The Greatest Show on Earth
tags: Barnum,Hugh Jackman,freak,Greatest Showman
I didn’t expect much more than a bit of diversion from the new film about P.T. Barnum, “The Greatest Showman”. A musical biopic from Hollywood is rarely a source of thoughtful history or powerful emotion. But “Greatest Showman” delivered something unexpected: a morality tale appropriate to 21st-century America.
Phineas Taylor Barnum’s real life was far more interesting than any movie could portray. He dropped out of school at 15, ran a grocery store at 17, started a weekly newspaper in Danbury, Connecticut, at age 19, and sold lottery tickets. As an adult, besides his famous freak shows and traveling circus, he campaigned against slavery, was elected to the Connecticut legislature after the Civil War, and served as the mayor of Bridgeport.
Barnum’s passion was entertainment. He got rich by exploiting the public desire for sensation, often duping his audiences with fraudulently advertised human and animal curiosities. He displayed the “Feejee mermaid” in his American Museum in New York, the torso and head of a monkey sewn on to the body of a fish. He bought Joice Heth, a slave woman in her 70’s who was blind and paralyzed, and exhibited her as “The Greatest Natural and National Curiosity in the World,” the 161-year-old nursemaid to George Washington. She died 7 months later, and Barnum set up a public autopsy before 1500 spectators to prove her age, then rejected the results.
Barnum’s most famous attraction, whom he called General Tom Thumb, was the dwarf Charles Sherwood Stratton, a distant relative, whom Barnum began displaying at age 5. Stratton was a talented performer, whose performances went beyond the usual display of “human curiosities” to be compared by theater critics with other professional singers and dancers. Barnum and Stratton toured Europe, were presented to Queen Victoria, and thrilled audiences across the US. Stratton became wealthy and bailed Barnum out when he went bankrupt in 1856. He married another little person, Mercy Lavinia Warren Bump, in a highly publicized wedding in 1863, and the couple was received by President Lincoln at the White House.
Barnum sought ever more sensational acts. Although the couple did not produce any children, Barnum acquired a succession of babies wherever they performed. His autobiography, “The Life of P.T. Barnum”, was sub-titled “Golden Rules for Money-Making”.

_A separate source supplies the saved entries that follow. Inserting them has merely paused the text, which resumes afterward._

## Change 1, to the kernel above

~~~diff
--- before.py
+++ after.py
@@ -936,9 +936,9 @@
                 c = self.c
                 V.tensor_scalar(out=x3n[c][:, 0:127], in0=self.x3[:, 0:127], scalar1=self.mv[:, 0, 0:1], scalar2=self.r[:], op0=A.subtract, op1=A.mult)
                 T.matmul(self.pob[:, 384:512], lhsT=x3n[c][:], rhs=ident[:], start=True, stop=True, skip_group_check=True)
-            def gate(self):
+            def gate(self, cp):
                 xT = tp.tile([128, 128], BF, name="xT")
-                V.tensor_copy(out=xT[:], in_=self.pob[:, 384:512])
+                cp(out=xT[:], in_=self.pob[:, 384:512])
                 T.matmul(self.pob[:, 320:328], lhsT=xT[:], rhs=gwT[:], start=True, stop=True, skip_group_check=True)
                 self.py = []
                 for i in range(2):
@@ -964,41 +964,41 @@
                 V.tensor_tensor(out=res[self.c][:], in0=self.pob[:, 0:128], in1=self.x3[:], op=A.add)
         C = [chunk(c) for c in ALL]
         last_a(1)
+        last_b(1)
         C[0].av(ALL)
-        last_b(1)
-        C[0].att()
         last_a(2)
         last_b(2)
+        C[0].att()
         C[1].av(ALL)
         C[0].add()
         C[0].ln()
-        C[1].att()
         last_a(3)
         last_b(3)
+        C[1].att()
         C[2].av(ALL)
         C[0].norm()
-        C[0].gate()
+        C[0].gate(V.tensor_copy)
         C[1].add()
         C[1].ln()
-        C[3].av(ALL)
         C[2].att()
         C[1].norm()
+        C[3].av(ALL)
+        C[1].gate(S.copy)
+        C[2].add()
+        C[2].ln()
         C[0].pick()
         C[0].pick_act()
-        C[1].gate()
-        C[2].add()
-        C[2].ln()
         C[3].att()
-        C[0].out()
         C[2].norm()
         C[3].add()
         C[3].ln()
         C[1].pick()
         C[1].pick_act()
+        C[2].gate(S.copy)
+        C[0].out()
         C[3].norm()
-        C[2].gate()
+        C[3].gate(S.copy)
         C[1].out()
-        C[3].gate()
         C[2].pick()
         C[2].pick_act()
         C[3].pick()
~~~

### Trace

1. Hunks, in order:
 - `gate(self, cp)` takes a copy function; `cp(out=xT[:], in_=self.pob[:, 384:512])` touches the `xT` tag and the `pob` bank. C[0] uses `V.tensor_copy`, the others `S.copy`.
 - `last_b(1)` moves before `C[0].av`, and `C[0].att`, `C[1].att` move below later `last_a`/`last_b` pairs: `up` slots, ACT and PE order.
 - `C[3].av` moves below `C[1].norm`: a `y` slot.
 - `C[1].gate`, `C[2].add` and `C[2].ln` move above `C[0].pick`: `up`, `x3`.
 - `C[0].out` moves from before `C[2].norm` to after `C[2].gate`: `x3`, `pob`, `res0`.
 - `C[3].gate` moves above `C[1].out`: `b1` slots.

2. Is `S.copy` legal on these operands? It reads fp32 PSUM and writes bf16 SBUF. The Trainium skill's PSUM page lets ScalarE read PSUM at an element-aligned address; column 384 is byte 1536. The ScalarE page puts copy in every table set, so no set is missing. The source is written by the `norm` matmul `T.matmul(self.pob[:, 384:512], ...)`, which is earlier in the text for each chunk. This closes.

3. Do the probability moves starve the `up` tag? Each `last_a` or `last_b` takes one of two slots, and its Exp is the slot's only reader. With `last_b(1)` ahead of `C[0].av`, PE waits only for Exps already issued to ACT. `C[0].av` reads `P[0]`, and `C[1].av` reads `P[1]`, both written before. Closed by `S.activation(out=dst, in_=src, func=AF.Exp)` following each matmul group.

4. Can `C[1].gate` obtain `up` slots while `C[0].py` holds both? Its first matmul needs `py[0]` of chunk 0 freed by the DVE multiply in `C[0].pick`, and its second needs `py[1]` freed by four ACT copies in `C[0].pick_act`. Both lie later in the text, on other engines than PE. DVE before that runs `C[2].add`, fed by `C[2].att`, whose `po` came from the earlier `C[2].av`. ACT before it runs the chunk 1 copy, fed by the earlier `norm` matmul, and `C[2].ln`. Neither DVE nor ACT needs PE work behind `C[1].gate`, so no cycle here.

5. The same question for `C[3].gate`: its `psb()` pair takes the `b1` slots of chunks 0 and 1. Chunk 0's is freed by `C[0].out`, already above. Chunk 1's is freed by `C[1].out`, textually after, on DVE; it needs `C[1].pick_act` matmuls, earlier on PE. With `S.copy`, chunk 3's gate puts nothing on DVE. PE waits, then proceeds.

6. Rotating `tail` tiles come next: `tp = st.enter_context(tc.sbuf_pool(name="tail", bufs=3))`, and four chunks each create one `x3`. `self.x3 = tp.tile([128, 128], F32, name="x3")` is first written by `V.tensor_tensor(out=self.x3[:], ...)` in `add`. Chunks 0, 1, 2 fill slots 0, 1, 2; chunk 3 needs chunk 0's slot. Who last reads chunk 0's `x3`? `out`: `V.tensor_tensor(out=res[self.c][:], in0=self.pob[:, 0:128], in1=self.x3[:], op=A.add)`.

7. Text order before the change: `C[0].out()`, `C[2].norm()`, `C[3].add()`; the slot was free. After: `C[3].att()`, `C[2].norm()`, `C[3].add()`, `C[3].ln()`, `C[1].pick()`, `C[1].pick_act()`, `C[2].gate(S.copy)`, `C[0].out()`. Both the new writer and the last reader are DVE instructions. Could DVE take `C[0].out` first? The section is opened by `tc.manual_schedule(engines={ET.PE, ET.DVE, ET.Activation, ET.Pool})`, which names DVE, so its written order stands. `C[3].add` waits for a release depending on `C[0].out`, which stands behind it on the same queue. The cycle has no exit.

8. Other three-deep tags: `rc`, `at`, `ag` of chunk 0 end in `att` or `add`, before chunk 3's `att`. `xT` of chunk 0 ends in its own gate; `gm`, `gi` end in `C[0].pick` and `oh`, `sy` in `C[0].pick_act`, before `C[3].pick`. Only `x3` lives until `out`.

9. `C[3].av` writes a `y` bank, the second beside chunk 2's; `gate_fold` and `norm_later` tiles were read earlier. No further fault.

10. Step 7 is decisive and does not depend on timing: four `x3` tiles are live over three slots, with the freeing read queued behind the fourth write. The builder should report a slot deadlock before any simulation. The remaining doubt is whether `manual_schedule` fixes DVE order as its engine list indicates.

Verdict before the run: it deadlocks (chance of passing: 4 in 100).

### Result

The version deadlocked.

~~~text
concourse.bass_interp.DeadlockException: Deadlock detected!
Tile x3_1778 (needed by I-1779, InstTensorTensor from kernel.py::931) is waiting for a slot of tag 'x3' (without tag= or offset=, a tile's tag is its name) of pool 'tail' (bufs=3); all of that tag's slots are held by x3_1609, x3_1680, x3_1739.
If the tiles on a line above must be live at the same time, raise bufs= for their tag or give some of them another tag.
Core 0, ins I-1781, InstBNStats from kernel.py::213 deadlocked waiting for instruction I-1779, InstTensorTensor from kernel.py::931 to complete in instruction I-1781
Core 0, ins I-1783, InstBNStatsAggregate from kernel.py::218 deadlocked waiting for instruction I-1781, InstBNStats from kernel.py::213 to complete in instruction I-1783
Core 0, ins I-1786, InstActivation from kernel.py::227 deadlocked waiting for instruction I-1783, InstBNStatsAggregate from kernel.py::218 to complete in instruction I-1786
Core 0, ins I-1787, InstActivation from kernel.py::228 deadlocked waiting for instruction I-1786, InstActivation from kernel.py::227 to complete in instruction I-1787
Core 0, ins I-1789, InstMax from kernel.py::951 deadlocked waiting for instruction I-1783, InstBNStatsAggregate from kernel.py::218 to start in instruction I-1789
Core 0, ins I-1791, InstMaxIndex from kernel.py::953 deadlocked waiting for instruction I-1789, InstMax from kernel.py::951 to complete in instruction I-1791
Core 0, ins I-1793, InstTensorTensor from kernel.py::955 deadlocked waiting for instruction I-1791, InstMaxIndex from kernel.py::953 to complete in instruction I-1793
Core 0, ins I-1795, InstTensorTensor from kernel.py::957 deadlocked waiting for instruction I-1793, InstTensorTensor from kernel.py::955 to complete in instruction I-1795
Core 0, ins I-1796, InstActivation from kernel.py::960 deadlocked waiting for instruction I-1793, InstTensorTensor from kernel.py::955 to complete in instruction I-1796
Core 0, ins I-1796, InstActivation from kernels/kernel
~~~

Presenting complex historical characters is not Hollywood’s strength. Barnum’s contradictory qualities as showman, hoaxer, anti-slavery activist and politician are too much to fit into a big budget spectacle, much less a family-oriented musical.
Film critics did not like “Showman”. In England, the “Telegraph” called it “insane” and “miserable”. Canada’s “Globe and Mail” said it was “empty, moronic, pandering and utterly forgettable”. These critics were expecting history, but “Showman” delivered instead a spectacle. “Showman” is itself a historical hoax, transforming Barnum into a celebrator of human diversity, who freed his “freaks” from the shackles of popular prejudice. The film’s P.T. Barnum is not a historical character, but a vehicle for a moral message not entirely foreign to the real Barnum’s political ideas.
The sacrifice of historical truth for message is the source of the sub-plot of the white-black love affair between Zac Efron as Barnum’s partner and Zendaya as a trapeze artist. Love conquers all, in this case the racial prejudices of the upper class.
Barnum profited from the presentation of freaks, but also helped to transform his unusual collaborators into respected personalities. His historical efforts to abolish the enslavement of some Americans by other Americans are transformed in the film into a broader “celebration of humanity”. Barnum exhibited Annie Jones Elliot, a bearded girl and later woman, paying her $150 a week, an enormous salary at that time.
When the bearded woman in “Showman”, the biracial singer Keala Settle, belts out “This is Me”, she speaks for all human freaks and curiosities. The song won a Golden Globe and became a hit in countries as diverse as South Korea, Sweden and Australia.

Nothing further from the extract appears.